What I'm missing here is a way to direct the evaluation function to actually winning. For example, a perfect evaluation function for a won position in chess would always return +1
without any hint how to progress towards checkmate. In a chess variant without the fifty-move limit, it could play useless turns forever.
I guess, this is a rather theoretical problem as we won't ever have such a good function, but I wonder if there's a way to avoid it?
It certainly isn't just a theoretical problem, it can occur in practice too. For "large" games this problem won't occur in the early game, but it can start occurring in the later stages of a game when terminal positions can actually be reached directly through exhaustive searches. It can also occur right from the beginning in extremely small / simple games, like Tic Tac Toe.
Addressing this is not (necessarily) just a matter of defining the evaluation function alone, it can also depend on which search or learning algorithm is used. So, I'll consider a few different cases.
Case 1: Minimax / Alpha-Beta / other similar "exhaustive" searches
When using Minimax / Alpha-Beta / other search algorithms based on those, the easiest solution to the problem you describe is to use iterative deepening. As soon as you prove a win for yourself at a certain depth level d
using iterative deepening, you can simply stop the search, don't search if there are any other wins to be proven at depth d + 1
, just play along the line you've just proven to be a winning line. This way, you will always go for the win in the lowest number of moves.

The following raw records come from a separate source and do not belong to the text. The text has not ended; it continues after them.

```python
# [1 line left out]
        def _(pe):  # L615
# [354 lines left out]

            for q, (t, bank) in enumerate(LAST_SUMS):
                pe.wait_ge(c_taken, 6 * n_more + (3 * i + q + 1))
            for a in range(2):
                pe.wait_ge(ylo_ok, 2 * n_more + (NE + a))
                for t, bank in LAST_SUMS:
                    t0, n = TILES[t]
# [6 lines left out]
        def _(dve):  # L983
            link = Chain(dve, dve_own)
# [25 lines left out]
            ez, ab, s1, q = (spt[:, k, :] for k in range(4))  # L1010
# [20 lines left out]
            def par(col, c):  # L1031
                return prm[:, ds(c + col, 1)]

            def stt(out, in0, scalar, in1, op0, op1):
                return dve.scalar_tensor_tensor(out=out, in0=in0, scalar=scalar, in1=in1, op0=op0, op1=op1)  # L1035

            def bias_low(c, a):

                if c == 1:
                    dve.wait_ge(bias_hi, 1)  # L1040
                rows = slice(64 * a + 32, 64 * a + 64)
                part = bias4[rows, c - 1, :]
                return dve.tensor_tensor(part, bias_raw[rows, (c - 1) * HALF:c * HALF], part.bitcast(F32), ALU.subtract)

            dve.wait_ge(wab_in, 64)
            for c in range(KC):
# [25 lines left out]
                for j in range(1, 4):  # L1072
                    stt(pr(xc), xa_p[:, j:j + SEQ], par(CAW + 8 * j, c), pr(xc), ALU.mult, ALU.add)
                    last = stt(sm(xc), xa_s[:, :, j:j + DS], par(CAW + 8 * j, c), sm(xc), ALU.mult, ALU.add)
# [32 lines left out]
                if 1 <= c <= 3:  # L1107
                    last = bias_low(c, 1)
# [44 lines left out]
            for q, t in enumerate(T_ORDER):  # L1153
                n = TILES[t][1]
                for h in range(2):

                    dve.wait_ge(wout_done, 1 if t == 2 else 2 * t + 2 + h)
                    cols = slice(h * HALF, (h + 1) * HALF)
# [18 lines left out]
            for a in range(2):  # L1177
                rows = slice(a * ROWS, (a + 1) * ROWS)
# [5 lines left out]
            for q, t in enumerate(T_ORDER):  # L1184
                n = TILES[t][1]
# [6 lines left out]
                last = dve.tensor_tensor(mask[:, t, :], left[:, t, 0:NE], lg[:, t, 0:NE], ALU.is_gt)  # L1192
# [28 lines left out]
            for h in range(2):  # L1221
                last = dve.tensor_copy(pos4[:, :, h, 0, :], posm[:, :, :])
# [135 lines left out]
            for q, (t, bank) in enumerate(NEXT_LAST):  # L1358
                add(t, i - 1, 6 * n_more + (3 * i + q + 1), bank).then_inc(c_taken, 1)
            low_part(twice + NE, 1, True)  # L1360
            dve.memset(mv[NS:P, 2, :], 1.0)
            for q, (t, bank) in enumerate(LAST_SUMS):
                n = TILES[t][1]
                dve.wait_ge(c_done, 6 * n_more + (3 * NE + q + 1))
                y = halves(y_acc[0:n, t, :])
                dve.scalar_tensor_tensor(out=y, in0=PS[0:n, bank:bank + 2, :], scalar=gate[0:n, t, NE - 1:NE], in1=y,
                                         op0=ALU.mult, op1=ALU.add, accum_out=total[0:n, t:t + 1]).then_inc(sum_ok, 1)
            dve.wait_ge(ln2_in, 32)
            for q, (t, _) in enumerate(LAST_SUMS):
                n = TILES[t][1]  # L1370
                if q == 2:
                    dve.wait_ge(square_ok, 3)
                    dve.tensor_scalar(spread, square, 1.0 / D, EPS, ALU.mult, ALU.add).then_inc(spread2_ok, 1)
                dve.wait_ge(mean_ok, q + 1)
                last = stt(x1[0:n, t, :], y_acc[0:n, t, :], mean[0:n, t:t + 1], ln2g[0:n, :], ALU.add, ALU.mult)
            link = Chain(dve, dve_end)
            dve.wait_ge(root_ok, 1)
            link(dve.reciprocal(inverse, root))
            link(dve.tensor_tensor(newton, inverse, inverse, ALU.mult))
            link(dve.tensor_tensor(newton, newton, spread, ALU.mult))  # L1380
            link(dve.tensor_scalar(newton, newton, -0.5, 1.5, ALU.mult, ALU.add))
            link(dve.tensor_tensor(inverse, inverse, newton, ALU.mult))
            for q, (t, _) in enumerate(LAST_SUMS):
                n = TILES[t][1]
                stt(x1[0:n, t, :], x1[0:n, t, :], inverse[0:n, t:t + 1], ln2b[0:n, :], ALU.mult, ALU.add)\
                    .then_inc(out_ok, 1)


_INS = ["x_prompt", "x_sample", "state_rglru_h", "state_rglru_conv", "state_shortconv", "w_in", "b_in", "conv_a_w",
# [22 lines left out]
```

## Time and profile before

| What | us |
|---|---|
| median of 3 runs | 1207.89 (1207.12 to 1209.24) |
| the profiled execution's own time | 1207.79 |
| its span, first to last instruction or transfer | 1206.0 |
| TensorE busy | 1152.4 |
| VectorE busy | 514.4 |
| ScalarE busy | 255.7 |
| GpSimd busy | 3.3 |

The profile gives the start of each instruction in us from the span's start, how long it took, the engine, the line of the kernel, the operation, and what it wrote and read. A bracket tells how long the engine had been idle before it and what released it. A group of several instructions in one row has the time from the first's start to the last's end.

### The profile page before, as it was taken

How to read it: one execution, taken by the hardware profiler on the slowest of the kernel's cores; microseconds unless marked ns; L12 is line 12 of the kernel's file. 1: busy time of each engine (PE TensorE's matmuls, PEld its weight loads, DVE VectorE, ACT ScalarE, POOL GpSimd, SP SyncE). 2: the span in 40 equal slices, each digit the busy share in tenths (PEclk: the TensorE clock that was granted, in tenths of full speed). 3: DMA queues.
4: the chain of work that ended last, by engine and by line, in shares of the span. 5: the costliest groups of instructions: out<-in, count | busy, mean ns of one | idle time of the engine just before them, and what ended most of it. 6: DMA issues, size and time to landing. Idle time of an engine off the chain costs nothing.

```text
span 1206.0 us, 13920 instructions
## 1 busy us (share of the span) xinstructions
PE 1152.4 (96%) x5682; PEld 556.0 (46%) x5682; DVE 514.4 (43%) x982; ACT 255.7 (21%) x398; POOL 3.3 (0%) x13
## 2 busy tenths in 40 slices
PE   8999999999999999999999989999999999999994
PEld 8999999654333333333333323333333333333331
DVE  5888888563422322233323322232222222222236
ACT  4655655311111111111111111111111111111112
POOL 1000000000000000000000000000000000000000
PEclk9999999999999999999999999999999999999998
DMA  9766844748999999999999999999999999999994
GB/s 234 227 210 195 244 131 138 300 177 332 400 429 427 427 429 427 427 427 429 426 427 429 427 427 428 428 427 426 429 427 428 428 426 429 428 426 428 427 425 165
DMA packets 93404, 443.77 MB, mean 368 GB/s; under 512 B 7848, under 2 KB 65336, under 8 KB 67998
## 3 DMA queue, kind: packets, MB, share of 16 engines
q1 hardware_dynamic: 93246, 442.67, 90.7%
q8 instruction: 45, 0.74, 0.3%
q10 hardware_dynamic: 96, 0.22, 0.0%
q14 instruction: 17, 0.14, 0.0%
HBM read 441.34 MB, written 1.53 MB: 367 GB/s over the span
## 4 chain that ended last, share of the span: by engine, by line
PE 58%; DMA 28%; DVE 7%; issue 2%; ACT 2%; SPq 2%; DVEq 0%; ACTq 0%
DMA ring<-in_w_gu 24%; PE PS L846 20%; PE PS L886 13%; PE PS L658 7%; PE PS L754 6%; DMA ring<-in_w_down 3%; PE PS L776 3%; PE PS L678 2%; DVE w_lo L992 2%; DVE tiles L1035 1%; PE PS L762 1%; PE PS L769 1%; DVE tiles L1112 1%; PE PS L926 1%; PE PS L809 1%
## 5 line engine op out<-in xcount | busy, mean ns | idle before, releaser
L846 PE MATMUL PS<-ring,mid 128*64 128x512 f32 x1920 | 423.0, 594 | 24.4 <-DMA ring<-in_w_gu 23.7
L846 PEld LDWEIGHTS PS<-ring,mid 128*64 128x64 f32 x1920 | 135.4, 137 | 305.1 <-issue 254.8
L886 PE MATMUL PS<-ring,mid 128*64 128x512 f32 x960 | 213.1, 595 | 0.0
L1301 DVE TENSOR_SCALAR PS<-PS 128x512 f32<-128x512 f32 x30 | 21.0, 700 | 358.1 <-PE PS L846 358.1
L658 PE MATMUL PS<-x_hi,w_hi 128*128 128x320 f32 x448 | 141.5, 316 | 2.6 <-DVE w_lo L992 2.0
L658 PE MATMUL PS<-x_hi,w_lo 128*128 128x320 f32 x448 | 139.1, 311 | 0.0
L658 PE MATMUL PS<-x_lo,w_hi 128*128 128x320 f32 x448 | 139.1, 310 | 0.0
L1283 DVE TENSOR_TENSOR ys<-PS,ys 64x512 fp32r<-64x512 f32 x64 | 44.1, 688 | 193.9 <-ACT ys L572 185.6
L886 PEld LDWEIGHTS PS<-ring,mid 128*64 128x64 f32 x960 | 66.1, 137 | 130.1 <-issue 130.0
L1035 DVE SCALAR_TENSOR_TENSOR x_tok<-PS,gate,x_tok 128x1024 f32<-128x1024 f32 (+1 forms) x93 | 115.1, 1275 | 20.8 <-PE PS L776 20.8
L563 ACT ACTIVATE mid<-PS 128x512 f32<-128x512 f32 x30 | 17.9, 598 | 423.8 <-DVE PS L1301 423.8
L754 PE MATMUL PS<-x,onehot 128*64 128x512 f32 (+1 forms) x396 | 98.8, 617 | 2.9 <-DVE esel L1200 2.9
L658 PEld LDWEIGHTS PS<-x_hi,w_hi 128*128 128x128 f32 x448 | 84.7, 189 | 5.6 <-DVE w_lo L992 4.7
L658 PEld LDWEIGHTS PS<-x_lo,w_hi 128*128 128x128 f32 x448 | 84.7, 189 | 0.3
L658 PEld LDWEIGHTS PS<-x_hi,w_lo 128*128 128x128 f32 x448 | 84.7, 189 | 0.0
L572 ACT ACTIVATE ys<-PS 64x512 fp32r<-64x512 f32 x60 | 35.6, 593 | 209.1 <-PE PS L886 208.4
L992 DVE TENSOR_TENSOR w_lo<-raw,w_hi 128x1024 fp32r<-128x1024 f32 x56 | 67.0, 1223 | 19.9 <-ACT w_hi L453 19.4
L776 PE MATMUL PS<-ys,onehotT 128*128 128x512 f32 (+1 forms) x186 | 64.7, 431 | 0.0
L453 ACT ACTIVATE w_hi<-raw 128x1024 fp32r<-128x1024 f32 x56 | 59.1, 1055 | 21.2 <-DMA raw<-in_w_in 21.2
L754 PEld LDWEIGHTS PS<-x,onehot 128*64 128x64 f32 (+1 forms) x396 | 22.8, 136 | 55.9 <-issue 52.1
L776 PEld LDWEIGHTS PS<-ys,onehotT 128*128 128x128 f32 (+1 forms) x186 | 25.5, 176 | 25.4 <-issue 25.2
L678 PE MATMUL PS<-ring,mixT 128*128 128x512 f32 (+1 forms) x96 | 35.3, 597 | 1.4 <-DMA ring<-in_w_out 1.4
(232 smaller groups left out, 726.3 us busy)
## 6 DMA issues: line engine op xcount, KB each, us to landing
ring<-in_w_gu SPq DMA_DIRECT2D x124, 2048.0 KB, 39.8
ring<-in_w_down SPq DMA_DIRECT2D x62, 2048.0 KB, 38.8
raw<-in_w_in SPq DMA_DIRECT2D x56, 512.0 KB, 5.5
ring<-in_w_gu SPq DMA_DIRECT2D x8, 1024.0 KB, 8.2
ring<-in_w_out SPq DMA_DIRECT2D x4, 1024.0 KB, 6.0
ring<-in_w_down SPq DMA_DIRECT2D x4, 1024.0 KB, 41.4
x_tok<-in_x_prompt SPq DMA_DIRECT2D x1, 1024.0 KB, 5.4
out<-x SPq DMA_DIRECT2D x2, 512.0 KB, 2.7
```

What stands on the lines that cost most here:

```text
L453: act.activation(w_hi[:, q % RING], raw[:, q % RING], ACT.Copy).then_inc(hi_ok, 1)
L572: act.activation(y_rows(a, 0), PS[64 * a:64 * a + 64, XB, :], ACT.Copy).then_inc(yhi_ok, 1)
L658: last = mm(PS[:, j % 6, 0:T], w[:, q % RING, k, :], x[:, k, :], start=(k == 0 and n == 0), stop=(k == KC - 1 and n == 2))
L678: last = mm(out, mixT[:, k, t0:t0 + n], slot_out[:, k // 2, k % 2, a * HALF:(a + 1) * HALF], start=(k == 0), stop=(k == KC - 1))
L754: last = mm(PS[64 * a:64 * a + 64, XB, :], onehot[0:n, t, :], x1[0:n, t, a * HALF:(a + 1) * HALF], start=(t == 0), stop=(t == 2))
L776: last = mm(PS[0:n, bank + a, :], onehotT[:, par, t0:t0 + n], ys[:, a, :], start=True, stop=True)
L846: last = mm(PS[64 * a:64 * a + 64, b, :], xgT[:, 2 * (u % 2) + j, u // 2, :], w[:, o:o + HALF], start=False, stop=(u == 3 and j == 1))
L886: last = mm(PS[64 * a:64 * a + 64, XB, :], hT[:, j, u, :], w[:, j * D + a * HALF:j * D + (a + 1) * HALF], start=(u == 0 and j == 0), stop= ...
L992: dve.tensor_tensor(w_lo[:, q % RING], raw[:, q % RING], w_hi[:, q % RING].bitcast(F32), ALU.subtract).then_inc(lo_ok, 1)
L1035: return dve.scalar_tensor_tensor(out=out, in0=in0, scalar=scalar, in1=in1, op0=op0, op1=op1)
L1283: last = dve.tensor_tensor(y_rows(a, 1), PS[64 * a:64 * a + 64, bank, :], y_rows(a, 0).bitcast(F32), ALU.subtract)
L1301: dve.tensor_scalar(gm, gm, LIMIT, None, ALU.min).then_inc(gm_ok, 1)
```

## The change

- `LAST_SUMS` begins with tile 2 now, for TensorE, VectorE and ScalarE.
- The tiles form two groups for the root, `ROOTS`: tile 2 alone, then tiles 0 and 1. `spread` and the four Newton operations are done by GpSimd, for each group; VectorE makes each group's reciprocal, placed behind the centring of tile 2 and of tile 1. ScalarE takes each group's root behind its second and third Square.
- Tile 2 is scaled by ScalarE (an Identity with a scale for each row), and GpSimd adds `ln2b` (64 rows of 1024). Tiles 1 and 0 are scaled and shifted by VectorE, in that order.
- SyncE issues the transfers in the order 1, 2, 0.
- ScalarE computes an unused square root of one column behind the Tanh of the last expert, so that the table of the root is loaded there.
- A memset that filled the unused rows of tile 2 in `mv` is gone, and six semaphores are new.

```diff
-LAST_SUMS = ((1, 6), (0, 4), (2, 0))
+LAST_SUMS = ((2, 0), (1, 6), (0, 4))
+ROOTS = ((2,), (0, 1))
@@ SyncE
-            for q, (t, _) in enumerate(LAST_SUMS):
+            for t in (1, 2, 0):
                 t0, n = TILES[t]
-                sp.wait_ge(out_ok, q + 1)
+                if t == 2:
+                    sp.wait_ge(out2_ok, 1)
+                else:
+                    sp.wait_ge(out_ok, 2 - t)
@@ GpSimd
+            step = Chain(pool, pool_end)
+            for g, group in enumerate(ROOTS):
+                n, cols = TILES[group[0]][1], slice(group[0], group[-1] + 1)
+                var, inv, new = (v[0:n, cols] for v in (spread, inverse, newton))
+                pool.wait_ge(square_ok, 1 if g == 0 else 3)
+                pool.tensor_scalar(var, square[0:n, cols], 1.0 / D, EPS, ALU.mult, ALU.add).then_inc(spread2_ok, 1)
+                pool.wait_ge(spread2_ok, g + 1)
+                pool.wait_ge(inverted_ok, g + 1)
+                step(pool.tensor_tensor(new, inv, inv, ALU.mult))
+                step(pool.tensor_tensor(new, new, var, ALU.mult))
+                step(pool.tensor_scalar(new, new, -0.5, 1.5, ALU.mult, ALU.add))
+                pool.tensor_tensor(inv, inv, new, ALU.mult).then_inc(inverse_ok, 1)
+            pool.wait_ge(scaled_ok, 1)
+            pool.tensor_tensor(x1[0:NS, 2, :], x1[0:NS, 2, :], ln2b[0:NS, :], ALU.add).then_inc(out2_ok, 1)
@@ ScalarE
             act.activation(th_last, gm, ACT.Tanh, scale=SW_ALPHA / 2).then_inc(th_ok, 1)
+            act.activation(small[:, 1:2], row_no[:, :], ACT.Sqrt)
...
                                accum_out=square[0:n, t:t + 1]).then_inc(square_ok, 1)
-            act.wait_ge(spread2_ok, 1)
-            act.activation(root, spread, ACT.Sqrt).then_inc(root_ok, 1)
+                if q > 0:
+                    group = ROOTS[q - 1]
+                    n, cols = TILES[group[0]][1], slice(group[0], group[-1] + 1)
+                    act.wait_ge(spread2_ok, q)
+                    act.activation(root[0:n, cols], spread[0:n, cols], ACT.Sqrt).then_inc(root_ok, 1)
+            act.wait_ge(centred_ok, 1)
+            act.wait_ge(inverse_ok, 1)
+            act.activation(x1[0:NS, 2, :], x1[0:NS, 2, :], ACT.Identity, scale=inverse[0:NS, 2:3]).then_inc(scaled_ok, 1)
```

A related advantage of this approach is that, as soon as you prove a loss at depth d
for yourself, you can also cancel the search process and play the move that was best according to your evaluations at depth d - 1
. This will often be your best chance to still grab a win in cases where your opponent fails to see their win at depth d
.
Case 2: Monte-Carlo Tree Search / other searches with randomness
Monte-Carlo Tree Search is a well-known search algorithm that incorporates an element of randomness in its search. With these kinds of algorithms, the problem you describe tends not to be a real issue. Due to the randomness in the search, wins that can be achieved in a small number of moves tend to be evaluated better than longer-distance wins in practice. In long-distance wins, there is a greater chance that the randomness in the search process causes an incorrect move to be played somewhere along the long-distance win, which reduces the evaluation of such a line of play.
Case 3: (Reinforcement) Learning approaches
These approaches tend to involve some element of randomness due to the need for exploration in learning, which leads to similar reasoning as described for MCTS above. Also, in Reinforcement Learning, we typically use a discount factor gamma < 1.0
(e.g. gamma = 0.99
) which causes distant rewards to be viewed as less important than close rewards, even if we don't do such discounting for the final evaluation of the performance of an algorithm. See, for example, a lot of the work on Atari games (DeepMind's DQN, etc.). Algorithms are evaluated according to their undiscounted scores, but learning still uses a bit of discounting because, in practice, this is found to be beneficial for learning.